甲斐歯科医院 (大分市/大分駅)
甲斐 大嘉 院長の独自取材記事
大分駅から車で4分ほどの場所にある「甲斐歯科医院」は、約70年前に開業した歴史あるクリニック。現在は3代目を務める甲斐大嘉院長がメインとなり、先代である甲斐嘉六先生と協力しながら、長く通い続ける患者から、新しく相談に来る患者まで、幅広い層の悩みに向き合う。同院が特に注力するのが、インプラント治療と歯周病治療、メンテナンスを含めた予防歯科だ。「いずれの診療にも共通して大切なのは、患者さんとのコミュニケーション。コミュニケーションを取り、患者さんが話しやすく、相談しやすい雰囲気をつくることが、いい治療につながるんです」と話す院長に、同院が取り組む歯周病治療やインプラント治療の詳しい内容、そして今後さらに力を注ぎたいと考える診療などについて話を聞いた。
長い歴史とともに、インプラント・歯周病治療に尽力
先生で3代目になるそうですね。
当院は70年以上前の戦後復興期に祖父が開業しました。
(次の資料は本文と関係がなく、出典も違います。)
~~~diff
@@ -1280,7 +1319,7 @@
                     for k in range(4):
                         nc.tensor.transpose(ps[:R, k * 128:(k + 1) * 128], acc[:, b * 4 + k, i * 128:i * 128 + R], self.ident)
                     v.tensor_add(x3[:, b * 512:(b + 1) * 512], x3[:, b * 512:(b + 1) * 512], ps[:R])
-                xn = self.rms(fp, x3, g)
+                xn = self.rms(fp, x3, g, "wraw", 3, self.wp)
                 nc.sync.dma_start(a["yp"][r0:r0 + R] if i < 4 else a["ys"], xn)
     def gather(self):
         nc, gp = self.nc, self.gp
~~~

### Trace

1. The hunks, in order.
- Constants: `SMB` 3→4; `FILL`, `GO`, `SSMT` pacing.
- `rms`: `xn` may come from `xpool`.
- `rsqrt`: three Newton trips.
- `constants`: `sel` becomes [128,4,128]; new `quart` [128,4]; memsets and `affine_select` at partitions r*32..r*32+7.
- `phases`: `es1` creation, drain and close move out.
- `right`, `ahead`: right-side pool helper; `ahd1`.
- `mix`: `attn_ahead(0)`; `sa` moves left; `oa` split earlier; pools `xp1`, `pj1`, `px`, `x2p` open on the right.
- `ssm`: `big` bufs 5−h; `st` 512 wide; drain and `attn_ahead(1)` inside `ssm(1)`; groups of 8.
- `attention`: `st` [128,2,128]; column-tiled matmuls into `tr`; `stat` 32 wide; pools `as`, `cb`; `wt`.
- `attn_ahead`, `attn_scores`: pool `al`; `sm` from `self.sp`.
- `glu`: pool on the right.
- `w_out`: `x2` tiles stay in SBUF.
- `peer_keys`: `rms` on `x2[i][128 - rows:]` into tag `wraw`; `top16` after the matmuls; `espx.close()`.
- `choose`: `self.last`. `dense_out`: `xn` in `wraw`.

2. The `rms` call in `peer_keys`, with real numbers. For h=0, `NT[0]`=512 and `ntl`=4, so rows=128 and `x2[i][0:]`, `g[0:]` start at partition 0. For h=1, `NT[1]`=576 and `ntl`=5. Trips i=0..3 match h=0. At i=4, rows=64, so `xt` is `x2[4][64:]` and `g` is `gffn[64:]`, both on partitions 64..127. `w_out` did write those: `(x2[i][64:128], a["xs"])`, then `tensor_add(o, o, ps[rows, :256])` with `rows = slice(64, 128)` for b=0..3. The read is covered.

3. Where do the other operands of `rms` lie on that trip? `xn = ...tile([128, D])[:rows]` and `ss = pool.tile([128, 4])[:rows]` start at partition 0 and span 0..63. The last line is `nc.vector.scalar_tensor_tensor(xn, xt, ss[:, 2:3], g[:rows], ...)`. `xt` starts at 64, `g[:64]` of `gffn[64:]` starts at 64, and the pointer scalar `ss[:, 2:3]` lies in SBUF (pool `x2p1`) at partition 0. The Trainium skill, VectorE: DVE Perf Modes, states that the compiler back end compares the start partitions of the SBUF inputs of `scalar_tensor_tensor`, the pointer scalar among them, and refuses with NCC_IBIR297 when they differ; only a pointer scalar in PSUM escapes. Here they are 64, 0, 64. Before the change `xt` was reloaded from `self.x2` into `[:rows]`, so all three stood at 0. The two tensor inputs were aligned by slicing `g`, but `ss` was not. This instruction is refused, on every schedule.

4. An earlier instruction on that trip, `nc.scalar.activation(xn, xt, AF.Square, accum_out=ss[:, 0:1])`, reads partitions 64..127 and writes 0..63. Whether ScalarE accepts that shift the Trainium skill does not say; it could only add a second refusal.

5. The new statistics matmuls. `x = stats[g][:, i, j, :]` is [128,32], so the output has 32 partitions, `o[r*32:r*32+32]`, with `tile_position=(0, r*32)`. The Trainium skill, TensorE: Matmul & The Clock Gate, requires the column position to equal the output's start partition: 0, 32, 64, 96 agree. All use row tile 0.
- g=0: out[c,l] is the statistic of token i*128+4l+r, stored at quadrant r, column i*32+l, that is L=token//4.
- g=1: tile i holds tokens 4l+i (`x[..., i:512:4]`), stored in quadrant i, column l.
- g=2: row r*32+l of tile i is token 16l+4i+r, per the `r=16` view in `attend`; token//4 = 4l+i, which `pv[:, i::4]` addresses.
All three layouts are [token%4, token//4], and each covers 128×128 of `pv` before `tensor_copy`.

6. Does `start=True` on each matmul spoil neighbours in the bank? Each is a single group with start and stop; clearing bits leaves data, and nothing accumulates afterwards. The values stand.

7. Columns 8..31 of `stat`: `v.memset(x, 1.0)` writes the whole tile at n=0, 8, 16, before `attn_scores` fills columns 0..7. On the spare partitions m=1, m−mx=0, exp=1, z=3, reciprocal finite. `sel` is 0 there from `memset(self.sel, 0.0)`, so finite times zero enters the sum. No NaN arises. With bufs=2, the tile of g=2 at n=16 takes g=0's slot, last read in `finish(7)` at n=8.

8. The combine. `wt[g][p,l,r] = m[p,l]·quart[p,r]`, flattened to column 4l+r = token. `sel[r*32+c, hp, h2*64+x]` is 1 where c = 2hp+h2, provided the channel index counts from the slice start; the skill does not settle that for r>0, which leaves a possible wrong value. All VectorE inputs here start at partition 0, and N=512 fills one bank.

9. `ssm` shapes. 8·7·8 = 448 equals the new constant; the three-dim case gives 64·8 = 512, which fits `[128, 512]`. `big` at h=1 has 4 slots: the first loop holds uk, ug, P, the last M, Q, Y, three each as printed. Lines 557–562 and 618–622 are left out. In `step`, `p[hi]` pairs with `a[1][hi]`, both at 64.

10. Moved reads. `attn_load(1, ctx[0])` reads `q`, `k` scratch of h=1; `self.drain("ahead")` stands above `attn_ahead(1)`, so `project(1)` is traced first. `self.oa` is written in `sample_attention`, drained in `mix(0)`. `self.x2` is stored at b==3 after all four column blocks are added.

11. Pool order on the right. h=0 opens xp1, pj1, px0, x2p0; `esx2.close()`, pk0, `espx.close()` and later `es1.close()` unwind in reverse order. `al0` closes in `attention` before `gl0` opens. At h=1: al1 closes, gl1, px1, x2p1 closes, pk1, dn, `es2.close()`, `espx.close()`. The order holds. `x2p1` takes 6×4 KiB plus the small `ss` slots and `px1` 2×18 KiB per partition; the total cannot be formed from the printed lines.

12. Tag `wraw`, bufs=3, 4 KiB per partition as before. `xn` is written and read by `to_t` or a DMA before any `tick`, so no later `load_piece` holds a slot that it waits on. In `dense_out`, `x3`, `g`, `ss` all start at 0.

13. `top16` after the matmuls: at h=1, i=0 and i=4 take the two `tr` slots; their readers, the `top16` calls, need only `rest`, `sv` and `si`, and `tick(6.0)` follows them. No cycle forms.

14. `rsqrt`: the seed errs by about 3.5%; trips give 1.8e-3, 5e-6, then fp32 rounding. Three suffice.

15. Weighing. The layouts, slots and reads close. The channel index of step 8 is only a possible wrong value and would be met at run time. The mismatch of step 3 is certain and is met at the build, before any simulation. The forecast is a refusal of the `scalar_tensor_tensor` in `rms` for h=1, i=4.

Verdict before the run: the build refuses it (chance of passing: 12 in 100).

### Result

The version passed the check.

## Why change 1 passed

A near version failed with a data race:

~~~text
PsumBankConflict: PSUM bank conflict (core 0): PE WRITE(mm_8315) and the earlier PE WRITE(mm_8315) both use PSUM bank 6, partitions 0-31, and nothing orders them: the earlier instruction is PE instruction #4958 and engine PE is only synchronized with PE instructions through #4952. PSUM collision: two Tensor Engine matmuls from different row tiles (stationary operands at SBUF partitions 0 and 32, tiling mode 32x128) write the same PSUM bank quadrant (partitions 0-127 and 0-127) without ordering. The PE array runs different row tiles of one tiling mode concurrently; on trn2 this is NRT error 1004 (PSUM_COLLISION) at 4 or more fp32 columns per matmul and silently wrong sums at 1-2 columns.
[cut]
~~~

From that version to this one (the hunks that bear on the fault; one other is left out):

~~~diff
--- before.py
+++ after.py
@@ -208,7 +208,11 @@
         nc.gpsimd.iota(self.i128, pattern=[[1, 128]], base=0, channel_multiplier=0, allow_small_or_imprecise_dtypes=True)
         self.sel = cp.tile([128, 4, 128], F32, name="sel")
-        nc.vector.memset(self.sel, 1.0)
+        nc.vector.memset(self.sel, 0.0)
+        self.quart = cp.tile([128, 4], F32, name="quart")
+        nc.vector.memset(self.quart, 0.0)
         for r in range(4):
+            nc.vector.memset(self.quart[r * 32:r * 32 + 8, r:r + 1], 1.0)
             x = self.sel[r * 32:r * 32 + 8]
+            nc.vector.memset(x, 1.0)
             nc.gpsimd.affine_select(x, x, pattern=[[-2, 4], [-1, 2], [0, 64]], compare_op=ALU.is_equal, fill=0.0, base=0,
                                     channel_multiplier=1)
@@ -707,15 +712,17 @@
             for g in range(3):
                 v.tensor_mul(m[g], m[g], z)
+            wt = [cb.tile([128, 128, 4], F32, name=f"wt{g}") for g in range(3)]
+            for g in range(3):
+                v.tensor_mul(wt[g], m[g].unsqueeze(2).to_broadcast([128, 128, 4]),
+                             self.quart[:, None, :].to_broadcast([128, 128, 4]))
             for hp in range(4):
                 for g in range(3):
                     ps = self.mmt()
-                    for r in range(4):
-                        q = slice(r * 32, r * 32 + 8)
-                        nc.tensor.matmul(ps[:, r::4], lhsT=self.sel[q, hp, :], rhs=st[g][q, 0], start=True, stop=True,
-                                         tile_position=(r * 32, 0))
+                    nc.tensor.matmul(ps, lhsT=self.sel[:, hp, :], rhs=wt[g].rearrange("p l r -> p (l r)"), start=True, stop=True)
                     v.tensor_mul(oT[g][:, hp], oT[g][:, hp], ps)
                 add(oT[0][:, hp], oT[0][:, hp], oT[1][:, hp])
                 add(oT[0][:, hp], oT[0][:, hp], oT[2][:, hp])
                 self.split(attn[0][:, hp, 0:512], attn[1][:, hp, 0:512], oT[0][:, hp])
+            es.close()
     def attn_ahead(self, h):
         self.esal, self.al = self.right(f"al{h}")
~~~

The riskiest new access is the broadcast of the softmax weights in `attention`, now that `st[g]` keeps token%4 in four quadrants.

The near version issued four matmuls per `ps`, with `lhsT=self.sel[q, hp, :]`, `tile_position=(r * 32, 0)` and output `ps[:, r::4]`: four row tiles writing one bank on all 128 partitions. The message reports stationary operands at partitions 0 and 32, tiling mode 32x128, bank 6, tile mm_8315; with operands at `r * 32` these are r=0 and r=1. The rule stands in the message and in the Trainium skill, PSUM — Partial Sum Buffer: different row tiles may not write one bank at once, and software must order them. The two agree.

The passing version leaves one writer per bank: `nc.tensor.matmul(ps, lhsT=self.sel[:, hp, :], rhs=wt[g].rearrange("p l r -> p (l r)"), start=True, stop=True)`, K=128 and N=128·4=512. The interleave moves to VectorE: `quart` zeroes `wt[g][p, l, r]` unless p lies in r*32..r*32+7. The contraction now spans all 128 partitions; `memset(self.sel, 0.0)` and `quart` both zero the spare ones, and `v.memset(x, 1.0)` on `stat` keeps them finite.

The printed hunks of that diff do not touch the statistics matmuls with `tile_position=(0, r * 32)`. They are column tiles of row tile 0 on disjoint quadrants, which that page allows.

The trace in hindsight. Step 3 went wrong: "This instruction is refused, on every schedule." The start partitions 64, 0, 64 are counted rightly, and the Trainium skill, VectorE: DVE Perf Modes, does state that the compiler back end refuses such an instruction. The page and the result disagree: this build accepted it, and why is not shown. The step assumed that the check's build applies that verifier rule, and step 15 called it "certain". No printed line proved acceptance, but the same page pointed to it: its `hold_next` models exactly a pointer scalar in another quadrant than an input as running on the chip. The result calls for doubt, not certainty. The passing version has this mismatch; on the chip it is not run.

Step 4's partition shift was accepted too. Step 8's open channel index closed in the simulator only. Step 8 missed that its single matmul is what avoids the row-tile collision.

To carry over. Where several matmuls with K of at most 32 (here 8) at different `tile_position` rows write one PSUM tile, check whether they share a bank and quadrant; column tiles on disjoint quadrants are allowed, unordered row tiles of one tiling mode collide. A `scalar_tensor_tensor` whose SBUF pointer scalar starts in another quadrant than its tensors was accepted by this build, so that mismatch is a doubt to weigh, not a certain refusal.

父も歯科医師でしたので、2人が一緒に治療をしている様子を子どもの頃に見て育ちましたから、多少の葛藤はあったものの、いつしか自然に私も歯科の道へと進みました。大学卒業後は東京都内の歯科医院などに勤務した後、当院に入職しました。今はメインの診療は私があたっていますが、父と一緒に携わっています。祖父の代から来てくださっている患者さんやそのご家族など、幅広い年齢層の患者さんに来ていただいています。予防歯科、虫歯治療、お子さんのフッ素塗布、歯周病治療、インプラント治療、大人のワイヤー矯正などの幅広い診療や処置に対応していますね。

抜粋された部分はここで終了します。